Step 1. Plane Shift.

Step 2. Plane Shift back to the Material Plane. Destination: anywhere on the Moon.

Step 3: Teleport there.

The rest is elementary for a Batman Wizard.
Coupla questions:
1: How is he breathing?
2: How does he know of the phylactery (the spot of Imprisonment, and the golem with the invisible ring are both wrapped in Private Sanctums, which nix any divination attempts. And if I were a lich this cautious, I'd not speak of it, not to mention periodic Mind Blanks.)
3: How does he know where it is? (again, Private Sanctum and Nondetections, as well as being miles under the barren surface with no real landmarks to go by)

FlyMolo
2008-06-03, 12:00 AM
This is actually pretty perfect. If you can keep it secret long enough to get it set up, it's biggest defense is that the interior of the moon is damn big and your pair of locations don't have to be bigger than a few feet wide.

Divinations are double-nixed, once by AMF, and again by a suppressed Mages' private sanctum.

The trick is not to defend against Cr-appropriate enemies, but against enemies of much much higher CR. It has to defeat epic magic.

JaxGaret
2008-06-03, 12:44 AM
Coupla questions:
1: How is he breathing?

Do you really think such a trivial thing as a little lack of atmosphere will stop the Batman?
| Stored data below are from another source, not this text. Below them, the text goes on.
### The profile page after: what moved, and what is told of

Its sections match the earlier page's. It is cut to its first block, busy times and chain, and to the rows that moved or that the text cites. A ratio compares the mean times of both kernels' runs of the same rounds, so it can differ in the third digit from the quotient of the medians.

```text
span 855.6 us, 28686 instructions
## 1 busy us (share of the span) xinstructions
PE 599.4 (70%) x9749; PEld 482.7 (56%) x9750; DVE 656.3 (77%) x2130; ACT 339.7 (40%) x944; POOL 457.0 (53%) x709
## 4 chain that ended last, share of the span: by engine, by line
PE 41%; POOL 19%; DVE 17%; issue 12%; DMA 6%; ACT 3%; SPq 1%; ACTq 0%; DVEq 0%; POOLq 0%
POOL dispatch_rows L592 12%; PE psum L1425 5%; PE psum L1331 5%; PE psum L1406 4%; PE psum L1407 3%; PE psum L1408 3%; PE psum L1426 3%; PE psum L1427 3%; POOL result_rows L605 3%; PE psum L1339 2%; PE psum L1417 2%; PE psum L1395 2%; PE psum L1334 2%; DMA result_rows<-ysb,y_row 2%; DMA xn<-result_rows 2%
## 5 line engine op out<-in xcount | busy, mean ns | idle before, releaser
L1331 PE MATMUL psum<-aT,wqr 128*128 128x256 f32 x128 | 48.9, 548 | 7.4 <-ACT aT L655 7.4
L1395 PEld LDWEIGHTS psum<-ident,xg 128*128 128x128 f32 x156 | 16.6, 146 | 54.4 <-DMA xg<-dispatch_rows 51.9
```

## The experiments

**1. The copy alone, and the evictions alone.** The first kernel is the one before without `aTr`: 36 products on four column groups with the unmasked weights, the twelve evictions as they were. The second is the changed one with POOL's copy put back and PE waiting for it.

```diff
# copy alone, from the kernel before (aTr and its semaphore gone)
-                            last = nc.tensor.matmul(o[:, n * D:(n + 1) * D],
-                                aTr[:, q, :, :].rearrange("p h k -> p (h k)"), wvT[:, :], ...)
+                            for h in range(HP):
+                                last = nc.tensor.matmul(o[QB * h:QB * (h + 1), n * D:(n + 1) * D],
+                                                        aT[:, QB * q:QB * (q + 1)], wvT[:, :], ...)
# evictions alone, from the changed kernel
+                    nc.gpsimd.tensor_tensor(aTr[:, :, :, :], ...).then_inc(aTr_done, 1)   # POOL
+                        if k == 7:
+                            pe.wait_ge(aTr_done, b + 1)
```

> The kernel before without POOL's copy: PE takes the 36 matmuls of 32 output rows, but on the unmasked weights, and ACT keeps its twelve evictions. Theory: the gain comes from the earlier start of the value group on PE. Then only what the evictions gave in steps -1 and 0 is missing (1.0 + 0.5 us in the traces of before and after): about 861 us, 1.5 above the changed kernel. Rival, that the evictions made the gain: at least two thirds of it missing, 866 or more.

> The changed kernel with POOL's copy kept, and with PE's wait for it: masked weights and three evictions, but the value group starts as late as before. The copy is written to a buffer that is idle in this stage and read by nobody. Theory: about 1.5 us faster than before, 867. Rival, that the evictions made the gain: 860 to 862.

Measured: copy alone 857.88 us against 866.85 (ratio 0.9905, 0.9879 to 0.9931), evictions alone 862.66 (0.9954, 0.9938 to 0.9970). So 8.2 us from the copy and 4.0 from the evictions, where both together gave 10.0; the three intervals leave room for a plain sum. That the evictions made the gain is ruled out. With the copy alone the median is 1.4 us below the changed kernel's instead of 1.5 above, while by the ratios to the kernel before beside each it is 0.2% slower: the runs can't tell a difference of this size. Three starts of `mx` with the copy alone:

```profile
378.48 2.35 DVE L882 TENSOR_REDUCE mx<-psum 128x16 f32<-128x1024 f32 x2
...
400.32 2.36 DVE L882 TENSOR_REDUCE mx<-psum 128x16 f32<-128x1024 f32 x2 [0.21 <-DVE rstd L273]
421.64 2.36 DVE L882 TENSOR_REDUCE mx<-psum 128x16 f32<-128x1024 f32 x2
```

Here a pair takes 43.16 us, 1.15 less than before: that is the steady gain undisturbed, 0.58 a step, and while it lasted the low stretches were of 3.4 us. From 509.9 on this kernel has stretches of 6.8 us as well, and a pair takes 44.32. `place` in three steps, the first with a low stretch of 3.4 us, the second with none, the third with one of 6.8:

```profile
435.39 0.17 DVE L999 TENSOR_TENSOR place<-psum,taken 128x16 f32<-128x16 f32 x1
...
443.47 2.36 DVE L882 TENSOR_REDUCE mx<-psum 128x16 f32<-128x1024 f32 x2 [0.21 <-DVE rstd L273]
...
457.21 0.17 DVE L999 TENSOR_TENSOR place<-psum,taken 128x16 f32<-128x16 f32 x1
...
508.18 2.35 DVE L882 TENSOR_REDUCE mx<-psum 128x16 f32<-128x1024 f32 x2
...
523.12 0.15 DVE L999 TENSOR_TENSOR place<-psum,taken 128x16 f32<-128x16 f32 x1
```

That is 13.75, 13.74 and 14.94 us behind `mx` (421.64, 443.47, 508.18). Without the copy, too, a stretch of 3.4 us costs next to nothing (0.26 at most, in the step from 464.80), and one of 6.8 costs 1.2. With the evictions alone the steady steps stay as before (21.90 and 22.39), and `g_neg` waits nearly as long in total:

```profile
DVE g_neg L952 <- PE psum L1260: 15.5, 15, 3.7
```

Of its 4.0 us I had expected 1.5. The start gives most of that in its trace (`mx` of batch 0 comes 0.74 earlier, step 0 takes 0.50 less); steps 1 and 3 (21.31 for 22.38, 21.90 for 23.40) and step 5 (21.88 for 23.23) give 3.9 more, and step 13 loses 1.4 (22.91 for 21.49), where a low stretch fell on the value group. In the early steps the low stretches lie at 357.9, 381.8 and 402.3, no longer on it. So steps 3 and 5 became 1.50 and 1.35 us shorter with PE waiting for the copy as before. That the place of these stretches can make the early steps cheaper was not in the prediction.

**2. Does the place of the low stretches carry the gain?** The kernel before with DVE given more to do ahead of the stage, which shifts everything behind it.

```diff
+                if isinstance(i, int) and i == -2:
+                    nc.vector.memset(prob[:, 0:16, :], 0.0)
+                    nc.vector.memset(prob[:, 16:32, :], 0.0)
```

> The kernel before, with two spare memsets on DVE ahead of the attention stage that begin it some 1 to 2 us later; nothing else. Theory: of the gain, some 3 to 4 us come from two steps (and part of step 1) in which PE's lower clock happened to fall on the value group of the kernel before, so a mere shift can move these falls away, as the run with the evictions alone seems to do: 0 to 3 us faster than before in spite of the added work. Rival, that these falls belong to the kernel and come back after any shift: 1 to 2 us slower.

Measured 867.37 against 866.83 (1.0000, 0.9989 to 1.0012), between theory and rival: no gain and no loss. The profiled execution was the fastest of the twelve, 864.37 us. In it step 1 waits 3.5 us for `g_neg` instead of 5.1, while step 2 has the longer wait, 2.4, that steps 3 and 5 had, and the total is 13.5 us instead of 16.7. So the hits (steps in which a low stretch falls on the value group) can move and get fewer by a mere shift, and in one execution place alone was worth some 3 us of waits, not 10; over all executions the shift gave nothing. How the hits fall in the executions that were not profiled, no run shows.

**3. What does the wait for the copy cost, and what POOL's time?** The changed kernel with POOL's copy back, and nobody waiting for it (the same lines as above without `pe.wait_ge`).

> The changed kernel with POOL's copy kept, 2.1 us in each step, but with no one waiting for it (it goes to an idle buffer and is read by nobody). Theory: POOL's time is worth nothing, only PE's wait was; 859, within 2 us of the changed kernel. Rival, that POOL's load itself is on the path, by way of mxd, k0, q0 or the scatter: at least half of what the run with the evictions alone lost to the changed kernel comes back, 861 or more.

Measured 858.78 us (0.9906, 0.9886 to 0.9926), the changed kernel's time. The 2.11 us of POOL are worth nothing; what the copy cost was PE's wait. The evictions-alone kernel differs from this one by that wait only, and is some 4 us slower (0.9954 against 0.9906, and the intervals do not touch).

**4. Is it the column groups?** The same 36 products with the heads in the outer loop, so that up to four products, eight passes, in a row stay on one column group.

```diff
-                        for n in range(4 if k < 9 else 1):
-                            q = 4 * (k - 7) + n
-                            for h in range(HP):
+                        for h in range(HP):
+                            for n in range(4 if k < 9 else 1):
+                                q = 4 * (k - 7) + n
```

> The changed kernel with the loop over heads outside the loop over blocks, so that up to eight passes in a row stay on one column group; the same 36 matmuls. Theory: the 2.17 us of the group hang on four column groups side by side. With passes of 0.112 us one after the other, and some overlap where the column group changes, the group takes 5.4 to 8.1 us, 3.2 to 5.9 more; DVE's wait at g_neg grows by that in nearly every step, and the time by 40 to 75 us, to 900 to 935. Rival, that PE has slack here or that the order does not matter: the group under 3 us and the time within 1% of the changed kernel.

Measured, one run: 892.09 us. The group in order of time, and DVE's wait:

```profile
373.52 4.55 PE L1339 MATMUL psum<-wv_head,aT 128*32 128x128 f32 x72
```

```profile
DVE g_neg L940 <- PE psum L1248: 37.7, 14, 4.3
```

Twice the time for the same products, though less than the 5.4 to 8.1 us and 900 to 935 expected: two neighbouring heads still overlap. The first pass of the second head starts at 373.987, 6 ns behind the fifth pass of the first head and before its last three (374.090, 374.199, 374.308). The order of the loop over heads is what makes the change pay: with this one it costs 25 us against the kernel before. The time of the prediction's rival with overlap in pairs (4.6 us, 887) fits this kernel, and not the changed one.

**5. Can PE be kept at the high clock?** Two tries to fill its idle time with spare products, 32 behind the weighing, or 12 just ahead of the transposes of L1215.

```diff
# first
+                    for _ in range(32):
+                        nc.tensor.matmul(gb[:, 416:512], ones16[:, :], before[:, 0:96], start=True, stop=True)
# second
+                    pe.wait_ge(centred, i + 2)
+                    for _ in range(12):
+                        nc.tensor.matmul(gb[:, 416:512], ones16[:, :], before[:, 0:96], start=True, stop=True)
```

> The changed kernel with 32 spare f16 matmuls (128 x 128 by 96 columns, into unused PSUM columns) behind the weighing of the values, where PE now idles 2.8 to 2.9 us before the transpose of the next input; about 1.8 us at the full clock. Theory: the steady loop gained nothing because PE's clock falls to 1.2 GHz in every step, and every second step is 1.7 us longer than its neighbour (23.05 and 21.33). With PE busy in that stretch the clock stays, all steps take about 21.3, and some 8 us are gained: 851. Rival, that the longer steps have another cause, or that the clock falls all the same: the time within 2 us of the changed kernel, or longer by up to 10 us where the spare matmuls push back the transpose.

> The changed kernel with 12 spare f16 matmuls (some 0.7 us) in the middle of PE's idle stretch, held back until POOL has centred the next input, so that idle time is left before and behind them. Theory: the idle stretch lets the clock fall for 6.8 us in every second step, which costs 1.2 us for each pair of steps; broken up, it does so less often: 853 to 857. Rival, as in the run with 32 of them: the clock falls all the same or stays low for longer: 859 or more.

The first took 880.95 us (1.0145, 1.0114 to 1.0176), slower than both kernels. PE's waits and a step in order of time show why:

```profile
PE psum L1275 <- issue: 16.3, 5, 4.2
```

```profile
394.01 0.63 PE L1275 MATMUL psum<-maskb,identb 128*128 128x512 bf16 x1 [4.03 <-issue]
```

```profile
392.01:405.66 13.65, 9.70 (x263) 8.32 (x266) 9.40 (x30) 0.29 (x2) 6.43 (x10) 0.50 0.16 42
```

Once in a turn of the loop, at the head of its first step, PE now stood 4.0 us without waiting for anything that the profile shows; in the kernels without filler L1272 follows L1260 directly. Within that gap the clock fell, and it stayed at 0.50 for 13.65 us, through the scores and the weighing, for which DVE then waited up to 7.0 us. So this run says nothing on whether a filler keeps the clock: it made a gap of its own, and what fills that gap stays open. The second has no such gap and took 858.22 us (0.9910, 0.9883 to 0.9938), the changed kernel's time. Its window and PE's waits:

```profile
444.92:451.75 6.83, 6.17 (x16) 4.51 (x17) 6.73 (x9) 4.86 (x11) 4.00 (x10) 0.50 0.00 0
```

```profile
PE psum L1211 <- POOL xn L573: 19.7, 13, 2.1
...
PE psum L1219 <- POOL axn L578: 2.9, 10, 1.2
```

2: How does he know of the phylactery (the spot of Imprisonment, and the golem with the invisible ring are both wrapped in Private Sanctums, which nix any divination attempts. And if I were a lich this cautious, I'd not speak of it, not to mention periodic Mind Blanks.)
3: How does he know where it is? (again, Private Sanctum and Nondetections, as well as being miles under the barren surface with no real landmarks to go by)
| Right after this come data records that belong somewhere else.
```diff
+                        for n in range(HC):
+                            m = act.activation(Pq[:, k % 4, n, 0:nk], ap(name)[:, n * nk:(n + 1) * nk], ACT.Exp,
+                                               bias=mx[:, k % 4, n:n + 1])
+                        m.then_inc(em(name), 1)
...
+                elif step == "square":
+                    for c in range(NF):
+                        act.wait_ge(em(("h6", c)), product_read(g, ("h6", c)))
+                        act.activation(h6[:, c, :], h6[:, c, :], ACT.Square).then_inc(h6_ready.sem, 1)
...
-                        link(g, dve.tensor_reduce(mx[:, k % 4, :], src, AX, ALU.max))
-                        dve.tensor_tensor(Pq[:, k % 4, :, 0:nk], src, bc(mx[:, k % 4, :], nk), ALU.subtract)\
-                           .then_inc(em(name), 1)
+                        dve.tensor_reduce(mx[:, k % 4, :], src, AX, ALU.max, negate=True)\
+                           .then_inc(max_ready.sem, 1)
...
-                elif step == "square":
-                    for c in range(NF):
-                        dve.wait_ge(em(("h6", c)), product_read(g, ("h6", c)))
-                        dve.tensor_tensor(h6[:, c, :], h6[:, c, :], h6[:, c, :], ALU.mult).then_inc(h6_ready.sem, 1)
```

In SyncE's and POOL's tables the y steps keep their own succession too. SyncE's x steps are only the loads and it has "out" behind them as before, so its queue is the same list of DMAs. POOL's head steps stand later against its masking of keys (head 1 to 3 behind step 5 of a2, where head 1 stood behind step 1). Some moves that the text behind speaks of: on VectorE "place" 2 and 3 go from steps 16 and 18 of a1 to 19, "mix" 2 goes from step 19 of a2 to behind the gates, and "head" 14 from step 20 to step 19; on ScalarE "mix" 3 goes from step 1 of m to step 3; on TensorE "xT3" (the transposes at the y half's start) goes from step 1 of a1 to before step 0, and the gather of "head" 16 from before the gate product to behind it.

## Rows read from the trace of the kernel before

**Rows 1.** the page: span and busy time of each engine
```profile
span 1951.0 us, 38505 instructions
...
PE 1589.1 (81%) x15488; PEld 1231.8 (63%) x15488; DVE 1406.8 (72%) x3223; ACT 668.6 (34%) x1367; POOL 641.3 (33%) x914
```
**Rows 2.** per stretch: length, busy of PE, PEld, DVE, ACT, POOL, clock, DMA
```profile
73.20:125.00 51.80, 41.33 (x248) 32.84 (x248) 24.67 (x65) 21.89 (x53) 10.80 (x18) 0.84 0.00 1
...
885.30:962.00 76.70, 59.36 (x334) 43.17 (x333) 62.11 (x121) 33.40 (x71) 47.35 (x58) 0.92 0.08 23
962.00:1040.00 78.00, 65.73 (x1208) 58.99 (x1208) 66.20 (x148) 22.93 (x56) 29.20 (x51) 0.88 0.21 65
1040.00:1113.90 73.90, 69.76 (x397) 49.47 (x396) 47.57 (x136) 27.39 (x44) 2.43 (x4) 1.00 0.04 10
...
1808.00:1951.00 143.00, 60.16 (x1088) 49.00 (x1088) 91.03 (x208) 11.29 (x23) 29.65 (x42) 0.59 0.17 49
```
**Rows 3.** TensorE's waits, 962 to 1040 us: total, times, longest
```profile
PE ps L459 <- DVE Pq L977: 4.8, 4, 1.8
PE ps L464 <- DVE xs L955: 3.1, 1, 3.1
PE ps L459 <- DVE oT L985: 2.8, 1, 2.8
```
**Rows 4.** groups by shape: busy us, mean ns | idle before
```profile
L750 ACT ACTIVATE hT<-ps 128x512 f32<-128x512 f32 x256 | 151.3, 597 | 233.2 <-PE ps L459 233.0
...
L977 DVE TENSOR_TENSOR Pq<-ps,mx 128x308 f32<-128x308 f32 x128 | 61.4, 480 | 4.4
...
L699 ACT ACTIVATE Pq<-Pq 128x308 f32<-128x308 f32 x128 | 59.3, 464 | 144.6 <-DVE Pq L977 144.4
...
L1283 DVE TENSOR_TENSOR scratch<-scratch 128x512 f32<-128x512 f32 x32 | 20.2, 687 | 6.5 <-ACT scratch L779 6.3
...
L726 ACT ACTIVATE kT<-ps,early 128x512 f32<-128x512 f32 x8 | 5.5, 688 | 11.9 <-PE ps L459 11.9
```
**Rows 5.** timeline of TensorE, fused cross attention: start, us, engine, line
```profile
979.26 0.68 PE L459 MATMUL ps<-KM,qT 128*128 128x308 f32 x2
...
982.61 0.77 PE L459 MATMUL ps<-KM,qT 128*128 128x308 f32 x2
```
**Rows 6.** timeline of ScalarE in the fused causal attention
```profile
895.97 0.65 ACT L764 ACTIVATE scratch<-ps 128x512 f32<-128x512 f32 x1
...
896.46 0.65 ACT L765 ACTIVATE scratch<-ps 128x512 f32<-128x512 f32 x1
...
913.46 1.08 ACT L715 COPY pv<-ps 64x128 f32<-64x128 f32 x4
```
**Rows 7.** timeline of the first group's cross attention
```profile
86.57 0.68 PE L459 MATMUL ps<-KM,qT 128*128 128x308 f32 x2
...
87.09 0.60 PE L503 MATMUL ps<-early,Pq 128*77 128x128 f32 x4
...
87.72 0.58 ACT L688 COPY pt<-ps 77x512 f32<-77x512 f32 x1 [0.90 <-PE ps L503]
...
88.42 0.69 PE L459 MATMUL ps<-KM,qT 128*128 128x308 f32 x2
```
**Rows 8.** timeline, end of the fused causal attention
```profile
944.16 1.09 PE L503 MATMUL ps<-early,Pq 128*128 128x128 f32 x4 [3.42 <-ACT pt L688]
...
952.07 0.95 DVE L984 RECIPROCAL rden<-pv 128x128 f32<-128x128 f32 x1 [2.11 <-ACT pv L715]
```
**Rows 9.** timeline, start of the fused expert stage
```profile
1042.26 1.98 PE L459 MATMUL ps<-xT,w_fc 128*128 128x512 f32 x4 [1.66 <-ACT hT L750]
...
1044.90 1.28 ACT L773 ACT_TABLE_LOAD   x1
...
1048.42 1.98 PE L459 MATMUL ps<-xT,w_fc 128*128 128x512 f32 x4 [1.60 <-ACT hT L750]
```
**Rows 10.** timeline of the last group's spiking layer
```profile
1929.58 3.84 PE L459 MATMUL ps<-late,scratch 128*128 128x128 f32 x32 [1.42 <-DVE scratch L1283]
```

If they're going after the Phylactery, odds are they're powerful enough to subdue the Lich outright and make the them tell them where it is. Otherwise, what the heck are they doing going after the Phylactery in the first place?

It has to be impossible to get to, or guarded by a more powerful being, for a Batman Wizard not to be able to destroy it.

Deme
2008-06-03, 01:02 AM
Do you really think such a trivial thing as a little lack of atmosphere will stop the Batman?

Wasn't there a Shortpacked! strip to that effect? One that I am too lazy to track down and link to?

JaxGaret
2008-06-03, 01:12 AM
Wasn't there a Shortpacked! strip to that effect? One that I am too lazy to track down and link to?

http://img134.imageshack.us/img134/1374/batmaninspacexg7.gif

:smallsmile:

I actually had it saved on my computer.

Chronos
2008-06-03, 01:28 AM
Two words for anyone planning on security by obscurity:

Legend Lore.

A phylactery definitely qualifies as "legendary", since it can't even be made by anyone under 11th level, and usually a lot more. And most anti-divination measures won't do anything about it, since it's Target: You. Anyone going after your phylactery would surely have some solid information on it (at least things like your name), which would be enough to get a riddle-type answer that would lead to "The moon", or whatever, and going to the moon would then give you enough material to work with to get a detailed description of the hiding spot.

Contact Other Plane, Commune, and Metafaculty can also potentially give you information on a phylactery, regardless of how it's warded.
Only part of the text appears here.